Torrential Reign

A mega file-sharing protocol called BitTorrent is making the music piracy of yesteryear look like petty theft
I have two televisions at home, and watch one program regularly on each. Weeknights in my kitchen, I enjoy Law & Order: svu while cooking dinner. Sunday mornings, I sit with The McLaughlin Group in my living room. On occasion I catch The Daily Show, nba Basketball, or 60 Minutes, but I’m not religious about them. Reception on both sets is hit-and-miss, limited to whatever my rabbit ears can catch.

Sometimes I love TV, but I’ve never felt the need for a cable or satellite connection. During the past year, I have seen every frame of The Office (the British version), The Sopranos, Arrested Development, South Park, Chappelle’s Show, and the bbc documentary The Power of Nightmares, along with entire seasons of Six Feet Under and Curb Your Enthusiasm. Soon I will get around to 24, Trailer Park Boys, and Deadwood.

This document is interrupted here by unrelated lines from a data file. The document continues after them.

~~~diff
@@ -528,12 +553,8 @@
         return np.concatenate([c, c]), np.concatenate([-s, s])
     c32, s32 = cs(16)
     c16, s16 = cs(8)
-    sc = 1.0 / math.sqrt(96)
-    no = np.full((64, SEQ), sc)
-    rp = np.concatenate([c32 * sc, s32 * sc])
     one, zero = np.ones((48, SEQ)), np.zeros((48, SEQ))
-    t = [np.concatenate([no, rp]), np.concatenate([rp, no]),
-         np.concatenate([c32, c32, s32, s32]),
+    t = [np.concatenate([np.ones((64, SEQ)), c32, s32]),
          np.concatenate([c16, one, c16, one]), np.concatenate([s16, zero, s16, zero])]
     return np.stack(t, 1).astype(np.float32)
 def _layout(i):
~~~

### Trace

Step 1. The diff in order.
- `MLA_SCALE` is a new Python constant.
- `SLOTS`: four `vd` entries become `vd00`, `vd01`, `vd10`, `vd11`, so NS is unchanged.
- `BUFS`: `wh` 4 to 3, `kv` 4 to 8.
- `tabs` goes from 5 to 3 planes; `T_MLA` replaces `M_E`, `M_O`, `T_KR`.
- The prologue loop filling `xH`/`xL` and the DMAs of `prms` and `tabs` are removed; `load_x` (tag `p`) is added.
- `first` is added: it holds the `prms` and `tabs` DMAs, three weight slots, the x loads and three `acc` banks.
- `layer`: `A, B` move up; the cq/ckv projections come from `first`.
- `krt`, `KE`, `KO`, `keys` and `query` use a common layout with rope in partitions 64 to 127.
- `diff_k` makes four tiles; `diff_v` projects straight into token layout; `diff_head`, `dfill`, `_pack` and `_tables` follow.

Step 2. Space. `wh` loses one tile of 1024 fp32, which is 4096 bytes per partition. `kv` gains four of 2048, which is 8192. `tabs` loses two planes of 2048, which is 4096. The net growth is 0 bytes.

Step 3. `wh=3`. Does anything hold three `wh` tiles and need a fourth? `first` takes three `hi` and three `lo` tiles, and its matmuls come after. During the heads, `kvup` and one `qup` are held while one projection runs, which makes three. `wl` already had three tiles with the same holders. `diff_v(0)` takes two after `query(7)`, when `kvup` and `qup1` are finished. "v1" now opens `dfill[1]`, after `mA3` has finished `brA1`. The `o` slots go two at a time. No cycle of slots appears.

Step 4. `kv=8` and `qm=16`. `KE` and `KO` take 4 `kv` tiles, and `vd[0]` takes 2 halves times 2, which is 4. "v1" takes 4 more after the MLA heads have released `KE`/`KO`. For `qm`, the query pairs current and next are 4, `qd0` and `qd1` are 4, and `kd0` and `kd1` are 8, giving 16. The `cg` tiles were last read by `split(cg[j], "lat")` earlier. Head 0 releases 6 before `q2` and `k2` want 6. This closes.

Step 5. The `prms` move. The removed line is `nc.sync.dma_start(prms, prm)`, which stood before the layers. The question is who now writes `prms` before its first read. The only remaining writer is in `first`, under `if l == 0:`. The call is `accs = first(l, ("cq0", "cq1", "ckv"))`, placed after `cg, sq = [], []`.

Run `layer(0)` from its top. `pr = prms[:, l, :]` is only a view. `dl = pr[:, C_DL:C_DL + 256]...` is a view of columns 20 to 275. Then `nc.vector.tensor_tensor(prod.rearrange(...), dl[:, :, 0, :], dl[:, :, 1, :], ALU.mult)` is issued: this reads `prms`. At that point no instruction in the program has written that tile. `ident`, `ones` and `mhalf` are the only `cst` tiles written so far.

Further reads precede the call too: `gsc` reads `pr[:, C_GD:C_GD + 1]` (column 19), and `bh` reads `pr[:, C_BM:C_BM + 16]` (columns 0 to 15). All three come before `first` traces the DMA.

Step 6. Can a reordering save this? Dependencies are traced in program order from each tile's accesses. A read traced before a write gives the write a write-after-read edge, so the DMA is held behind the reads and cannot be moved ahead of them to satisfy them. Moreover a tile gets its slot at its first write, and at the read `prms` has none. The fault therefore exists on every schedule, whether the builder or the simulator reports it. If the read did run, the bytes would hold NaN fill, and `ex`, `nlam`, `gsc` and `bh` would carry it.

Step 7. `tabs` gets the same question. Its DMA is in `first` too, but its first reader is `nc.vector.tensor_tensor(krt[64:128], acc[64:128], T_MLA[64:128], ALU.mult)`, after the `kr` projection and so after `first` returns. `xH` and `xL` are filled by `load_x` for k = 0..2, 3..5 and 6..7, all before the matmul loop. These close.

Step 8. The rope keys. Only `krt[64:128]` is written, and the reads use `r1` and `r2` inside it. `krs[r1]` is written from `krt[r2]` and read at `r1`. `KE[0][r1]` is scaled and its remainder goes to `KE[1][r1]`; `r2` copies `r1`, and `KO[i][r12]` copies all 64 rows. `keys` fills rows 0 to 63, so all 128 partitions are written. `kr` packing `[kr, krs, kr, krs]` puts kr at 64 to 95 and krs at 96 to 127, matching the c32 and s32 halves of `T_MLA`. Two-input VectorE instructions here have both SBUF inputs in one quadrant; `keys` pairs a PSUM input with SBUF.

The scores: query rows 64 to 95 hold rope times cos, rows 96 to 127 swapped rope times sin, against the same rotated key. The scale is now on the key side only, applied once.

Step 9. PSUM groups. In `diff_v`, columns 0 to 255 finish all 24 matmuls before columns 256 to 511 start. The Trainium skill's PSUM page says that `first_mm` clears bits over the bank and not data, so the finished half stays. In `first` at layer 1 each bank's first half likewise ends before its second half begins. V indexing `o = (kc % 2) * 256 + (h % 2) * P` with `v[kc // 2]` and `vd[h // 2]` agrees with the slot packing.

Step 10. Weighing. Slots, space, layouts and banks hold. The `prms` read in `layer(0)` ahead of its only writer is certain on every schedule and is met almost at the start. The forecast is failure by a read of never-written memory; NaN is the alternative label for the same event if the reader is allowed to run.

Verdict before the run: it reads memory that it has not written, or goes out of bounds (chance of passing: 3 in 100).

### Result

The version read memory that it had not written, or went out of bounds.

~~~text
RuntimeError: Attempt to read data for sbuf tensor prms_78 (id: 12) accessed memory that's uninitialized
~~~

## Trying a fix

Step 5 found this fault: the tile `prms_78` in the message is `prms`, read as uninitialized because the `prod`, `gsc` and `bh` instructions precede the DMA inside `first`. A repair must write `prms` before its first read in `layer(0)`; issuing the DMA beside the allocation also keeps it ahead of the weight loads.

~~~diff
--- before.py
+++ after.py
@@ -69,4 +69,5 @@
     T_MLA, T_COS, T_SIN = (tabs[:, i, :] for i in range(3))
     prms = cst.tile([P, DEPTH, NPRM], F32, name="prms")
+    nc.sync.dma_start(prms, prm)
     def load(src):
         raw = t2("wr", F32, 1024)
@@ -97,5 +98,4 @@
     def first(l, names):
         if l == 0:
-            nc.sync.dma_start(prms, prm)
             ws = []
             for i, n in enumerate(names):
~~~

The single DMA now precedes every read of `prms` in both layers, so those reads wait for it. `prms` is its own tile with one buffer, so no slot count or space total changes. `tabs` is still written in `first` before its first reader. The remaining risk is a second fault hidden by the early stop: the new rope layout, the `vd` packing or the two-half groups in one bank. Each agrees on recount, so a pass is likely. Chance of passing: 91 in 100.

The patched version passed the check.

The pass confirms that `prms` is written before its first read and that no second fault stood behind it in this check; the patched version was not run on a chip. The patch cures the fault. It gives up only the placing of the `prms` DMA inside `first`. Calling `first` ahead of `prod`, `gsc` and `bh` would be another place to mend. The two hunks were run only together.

Of the shows on that list, only 24 and Arrested Development appear on antenna TV where I live, in Toronto. (ctv’s dusty Sopranos reruns don’t count. The home team lags a full season behind hbo.) dvd collections are available for most of the other shows, though I imagine they are expensive. I wouldn’t know—I get mine for free on the Internet. I download them with BitTorrent, the latest acme of file-sharing technology, and a mortal enemy of the world’s copyright laws.

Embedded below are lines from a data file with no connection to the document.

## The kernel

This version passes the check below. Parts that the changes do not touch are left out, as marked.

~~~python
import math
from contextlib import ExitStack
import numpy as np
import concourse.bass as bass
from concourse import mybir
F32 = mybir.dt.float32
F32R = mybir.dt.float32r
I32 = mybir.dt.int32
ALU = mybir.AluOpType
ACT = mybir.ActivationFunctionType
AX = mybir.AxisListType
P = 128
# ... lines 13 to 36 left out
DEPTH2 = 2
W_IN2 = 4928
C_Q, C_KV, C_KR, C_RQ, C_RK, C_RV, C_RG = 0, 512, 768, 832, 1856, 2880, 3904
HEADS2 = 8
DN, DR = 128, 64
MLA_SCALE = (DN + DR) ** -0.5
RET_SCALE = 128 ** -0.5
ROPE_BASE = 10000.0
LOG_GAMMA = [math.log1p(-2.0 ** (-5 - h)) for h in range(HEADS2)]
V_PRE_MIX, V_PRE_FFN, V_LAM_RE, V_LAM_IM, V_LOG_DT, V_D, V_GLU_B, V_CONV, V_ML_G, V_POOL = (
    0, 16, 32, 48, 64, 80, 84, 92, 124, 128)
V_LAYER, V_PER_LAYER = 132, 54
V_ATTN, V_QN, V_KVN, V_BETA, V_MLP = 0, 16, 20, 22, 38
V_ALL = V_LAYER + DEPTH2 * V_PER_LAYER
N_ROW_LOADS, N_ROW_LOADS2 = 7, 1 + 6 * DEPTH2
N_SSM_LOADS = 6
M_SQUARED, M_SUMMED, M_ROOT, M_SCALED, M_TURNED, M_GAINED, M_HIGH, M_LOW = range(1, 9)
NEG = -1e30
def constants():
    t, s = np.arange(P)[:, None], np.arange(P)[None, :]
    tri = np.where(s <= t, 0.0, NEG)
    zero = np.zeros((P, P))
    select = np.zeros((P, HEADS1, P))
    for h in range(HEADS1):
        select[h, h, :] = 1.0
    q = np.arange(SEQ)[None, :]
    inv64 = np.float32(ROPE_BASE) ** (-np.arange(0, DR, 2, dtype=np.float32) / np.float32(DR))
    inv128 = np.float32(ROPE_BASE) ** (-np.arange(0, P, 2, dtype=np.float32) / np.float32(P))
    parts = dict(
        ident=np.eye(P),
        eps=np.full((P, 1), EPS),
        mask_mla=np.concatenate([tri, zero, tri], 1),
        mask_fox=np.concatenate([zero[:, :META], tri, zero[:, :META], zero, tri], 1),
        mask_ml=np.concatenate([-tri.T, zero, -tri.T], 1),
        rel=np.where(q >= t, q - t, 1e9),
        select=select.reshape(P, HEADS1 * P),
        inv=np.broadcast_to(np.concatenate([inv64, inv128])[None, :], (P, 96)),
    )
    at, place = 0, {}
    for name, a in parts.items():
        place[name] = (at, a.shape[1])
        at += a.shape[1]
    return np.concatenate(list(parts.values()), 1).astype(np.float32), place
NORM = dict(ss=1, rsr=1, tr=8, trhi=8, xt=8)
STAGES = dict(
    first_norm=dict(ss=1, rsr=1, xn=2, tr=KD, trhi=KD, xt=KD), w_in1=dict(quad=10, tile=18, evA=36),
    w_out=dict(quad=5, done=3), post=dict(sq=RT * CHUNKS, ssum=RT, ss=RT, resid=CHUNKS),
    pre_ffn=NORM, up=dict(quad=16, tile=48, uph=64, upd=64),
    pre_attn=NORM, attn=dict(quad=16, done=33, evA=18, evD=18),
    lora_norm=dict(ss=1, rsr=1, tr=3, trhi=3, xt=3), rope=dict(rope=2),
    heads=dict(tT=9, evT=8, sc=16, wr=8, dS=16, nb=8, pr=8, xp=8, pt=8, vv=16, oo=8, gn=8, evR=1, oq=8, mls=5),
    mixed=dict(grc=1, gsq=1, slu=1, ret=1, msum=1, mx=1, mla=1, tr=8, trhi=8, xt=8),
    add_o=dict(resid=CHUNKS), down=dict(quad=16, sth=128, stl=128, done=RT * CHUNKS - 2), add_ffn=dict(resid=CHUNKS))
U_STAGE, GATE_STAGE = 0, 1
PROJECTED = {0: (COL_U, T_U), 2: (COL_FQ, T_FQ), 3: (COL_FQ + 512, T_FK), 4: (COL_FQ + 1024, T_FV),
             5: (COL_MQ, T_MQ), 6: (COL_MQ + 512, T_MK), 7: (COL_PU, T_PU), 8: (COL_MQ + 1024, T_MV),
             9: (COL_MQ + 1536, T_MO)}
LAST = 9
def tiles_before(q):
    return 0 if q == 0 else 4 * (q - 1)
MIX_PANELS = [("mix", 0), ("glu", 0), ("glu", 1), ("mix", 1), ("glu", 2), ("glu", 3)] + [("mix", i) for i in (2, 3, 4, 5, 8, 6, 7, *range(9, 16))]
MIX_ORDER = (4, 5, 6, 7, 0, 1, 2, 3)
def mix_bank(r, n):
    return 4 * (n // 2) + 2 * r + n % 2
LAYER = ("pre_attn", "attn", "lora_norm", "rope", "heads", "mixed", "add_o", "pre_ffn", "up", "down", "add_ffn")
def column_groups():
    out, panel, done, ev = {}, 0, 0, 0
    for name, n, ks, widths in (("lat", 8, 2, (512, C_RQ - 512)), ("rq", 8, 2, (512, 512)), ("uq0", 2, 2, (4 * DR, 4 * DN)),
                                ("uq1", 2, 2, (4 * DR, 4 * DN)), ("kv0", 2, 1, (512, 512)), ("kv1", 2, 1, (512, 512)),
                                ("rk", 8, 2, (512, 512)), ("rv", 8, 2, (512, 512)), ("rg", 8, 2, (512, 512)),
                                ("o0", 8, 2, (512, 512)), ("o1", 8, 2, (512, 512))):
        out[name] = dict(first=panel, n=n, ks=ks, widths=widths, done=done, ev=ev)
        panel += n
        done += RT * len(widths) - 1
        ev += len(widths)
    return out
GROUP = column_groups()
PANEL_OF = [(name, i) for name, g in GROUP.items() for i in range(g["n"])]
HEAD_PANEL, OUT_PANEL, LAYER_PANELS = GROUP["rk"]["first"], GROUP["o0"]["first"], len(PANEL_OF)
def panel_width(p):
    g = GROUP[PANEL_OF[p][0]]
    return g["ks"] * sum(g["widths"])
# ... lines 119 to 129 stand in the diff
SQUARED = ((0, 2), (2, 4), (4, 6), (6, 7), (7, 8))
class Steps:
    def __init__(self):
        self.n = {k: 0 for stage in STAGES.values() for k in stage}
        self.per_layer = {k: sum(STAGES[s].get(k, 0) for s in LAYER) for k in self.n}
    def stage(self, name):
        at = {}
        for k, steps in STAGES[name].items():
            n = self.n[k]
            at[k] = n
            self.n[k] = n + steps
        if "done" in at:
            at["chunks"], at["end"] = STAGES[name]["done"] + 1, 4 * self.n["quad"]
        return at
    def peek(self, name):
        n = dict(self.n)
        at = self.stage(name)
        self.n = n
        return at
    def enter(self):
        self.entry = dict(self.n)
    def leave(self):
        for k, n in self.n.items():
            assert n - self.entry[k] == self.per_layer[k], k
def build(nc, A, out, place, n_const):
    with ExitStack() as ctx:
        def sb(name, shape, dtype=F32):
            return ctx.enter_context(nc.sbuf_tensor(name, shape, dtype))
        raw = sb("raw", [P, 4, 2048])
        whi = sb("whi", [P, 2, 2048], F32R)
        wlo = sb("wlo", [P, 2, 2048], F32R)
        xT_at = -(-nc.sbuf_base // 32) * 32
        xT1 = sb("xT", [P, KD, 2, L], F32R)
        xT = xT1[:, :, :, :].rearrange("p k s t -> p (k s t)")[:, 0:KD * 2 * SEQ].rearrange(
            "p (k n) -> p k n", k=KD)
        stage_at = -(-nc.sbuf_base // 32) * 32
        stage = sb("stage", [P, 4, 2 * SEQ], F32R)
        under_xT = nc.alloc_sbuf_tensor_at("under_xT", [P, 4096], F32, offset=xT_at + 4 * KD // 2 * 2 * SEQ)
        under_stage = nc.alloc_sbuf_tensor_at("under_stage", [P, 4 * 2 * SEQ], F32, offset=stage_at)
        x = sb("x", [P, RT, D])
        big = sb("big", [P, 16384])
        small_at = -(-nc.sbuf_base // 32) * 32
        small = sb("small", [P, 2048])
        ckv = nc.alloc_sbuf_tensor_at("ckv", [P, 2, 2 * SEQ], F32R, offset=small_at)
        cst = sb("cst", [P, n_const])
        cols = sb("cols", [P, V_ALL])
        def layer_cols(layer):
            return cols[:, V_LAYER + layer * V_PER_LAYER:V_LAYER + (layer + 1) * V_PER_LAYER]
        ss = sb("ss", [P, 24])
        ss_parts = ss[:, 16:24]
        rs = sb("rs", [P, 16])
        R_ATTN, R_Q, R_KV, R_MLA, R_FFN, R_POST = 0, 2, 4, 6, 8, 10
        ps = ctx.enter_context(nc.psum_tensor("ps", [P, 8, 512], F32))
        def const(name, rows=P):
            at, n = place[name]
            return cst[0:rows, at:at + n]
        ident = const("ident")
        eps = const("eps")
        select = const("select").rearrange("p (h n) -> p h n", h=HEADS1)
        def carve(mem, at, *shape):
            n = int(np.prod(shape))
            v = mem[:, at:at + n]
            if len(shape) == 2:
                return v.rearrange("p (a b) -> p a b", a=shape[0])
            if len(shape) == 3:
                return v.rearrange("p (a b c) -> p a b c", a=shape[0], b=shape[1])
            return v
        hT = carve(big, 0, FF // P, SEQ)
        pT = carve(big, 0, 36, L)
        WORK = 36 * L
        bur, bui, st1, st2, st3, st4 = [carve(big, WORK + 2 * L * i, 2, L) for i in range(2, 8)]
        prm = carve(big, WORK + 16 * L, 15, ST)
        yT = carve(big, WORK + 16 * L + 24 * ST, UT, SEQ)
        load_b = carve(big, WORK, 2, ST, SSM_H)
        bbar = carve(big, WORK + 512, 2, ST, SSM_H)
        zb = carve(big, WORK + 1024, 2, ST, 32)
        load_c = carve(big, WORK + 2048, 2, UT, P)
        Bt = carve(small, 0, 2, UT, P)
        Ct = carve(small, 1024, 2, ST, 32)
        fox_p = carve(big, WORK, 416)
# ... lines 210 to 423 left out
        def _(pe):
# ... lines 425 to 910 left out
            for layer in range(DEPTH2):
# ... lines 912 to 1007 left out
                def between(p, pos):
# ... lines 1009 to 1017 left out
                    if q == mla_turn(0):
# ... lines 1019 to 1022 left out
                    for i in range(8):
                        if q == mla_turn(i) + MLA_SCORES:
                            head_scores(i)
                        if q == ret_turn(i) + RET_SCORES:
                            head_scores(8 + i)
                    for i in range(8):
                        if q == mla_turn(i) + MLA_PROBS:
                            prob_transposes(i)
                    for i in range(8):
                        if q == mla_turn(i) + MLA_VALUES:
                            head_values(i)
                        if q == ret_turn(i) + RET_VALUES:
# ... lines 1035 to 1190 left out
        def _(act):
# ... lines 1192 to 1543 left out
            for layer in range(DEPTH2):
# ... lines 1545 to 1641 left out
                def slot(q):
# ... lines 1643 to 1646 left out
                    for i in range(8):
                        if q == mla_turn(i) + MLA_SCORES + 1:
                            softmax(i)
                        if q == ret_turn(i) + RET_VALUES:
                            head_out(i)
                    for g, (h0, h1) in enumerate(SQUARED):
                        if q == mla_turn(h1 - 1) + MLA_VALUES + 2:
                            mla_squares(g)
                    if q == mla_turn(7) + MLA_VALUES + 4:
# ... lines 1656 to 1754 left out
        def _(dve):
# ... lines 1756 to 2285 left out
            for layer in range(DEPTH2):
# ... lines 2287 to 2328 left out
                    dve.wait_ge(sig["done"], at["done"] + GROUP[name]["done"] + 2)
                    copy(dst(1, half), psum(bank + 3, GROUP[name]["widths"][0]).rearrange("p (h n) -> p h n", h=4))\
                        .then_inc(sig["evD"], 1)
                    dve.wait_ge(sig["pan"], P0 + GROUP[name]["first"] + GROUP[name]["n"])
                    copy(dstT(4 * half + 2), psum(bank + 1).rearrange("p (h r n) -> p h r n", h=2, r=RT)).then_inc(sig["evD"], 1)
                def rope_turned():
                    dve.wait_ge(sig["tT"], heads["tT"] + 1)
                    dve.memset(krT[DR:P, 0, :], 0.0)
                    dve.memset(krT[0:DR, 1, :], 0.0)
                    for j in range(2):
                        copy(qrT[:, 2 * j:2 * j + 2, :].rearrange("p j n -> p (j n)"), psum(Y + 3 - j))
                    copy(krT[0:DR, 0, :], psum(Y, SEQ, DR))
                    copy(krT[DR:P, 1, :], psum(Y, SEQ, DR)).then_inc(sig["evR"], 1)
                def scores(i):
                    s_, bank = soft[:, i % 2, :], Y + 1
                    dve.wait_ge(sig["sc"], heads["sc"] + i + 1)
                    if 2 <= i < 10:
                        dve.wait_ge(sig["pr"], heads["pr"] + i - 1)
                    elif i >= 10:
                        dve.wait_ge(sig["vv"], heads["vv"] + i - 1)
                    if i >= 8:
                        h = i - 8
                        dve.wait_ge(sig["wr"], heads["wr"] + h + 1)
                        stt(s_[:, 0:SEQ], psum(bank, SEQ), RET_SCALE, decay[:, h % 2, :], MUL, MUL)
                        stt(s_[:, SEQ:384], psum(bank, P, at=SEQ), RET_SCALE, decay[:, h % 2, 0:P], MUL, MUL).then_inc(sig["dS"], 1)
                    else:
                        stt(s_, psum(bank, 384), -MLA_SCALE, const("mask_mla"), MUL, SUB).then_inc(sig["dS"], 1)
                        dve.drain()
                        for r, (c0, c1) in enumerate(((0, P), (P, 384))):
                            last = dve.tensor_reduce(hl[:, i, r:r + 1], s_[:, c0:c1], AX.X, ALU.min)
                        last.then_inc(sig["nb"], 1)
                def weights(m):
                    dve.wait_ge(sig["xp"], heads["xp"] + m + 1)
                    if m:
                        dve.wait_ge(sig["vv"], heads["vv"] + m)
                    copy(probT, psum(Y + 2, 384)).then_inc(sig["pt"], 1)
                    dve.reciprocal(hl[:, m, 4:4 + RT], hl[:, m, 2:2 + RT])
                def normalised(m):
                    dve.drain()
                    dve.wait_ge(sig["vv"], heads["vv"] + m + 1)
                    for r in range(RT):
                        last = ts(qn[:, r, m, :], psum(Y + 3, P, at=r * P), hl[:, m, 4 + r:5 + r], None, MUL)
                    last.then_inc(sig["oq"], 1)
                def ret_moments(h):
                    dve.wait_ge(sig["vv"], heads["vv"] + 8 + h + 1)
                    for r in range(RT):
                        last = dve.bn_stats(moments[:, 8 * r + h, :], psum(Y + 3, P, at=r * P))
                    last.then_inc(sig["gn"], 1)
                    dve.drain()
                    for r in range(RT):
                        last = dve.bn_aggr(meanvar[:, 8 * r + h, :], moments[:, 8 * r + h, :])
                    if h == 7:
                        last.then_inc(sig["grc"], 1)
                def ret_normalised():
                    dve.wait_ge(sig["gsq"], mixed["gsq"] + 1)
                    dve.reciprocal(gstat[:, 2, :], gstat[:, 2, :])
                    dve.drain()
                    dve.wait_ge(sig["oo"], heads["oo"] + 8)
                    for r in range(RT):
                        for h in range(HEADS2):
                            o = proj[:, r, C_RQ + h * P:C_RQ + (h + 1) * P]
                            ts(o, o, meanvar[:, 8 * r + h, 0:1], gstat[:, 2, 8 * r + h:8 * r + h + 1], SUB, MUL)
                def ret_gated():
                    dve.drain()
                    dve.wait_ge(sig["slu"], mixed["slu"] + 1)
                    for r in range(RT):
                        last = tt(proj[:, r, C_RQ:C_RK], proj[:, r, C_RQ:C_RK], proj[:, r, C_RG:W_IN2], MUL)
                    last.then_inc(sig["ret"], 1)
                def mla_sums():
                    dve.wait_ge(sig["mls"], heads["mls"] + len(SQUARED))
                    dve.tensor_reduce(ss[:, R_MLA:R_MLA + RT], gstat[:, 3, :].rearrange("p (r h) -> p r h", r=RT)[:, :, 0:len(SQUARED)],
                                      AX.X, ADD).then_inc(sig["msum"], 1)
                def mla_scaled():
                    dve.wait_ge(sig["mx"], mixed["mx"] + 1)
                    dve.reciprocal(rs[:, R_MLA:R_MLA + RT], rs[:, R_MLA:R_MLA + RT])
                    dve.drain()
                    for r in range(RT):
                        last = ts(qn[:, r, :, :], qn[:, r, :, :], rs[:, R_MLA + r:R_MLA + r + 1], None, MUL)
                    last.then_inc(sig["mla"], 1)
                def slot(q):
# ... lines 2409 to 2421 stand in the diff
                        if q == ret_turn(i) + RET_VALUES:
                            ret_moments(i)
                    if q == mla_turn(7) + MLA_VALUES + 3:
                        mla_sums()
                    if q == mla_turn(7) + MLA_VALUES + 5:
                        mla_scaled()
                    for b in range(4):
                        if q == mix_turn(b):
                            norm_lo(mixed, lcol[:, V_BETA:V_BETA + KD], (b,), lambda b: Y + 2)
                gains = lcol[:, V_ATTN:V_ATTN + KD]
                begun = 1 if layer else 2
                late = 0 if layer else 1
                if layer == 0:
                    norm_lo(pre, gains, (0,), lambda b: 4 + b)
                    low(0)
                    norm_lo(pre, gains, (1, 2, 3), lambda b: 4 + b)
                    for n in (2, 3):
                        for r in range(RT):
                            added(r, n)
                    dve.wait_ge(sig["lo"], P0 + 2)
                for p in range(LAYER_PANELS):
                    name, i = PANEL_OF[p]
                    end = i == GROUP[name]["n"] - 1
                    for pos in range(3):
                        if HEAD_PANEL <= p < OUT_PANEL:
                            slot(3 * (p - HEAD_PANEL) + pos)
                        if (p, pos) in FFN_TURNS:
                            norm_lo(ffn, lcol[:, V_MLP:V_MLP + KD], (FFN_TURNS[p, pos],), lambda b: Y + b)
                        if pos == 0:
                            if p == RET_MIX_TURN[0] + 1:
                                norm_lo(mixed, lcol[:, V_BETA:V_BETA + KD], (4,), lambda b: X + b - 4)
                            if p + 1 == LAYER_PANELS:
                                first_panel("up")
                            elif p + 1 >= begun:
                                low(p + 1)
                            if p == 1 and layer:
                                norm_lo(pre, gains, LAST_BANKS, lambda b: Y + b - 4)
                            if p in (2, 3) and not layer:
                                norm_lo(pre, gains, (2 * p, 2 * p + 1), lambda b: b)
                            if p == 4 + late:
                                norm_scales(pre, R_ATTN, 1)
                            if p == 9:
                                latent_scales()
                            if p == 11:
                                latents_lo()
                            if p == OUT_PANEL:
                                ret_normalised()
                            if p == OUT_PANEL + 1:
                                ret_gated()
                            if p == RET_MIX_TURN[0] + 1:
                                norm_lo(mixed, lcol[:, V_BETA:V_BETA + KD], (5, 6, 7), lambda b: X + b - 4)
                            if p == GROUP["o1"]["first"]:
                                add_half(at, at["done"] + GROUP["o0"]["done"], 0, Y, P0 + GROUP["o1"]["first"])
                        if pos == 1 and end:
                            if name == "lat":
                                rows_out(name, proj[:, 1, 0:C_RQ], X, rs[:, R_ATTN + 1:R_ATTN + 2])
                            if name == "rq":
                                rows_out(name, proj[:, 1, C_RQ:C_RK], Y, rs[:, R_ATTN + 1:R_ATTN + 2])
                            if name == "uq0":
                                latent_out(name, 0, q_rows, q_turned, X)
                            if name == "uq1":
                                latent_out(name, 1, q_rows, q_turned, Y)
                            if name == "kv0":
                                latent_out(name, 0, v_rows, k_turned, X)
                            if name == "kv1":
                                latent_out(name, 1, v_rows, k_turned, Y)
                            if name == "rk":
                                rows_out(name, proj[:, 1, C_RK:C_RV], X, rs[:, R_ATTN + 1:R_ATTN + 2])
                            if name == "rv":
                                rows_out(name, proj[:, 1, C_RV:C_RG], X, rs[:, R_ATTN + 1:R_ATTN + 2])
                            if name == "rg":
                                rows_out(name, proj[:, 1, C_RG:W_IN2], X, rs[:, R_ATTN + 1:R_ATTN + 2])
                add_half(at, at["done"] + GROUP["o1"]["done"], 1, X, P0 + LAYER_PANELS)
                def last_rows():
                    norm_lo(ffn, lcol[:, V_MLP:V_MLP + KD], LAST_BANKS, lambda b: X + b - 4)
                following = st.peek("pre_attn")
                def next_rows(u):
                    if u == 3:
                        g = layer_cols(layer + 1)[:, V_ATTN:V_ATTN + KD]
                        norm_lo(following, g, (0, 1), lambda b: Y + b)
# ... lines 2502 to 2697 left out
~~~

Napster, file-sharing’s original supervillain, was like Barry Bonds as a young baseball player: slick and spry. Its network was an efficient delivery tool for digitally compressed music files (i.e., mp3s), but only because they are small and relatively easy to move. Napster, to stretch the baseball analogy, scored with singles and steals. It made music free, but no more than that: the network’s architecture left it too weak to share so-called “big media objects,” such as the supersize TV files that I like to grab. (Napster’s resurrection as an online, for-profit mp3 store is as wrong as an anarchy symbol on a Starbucks cup. Pretend it never happened.)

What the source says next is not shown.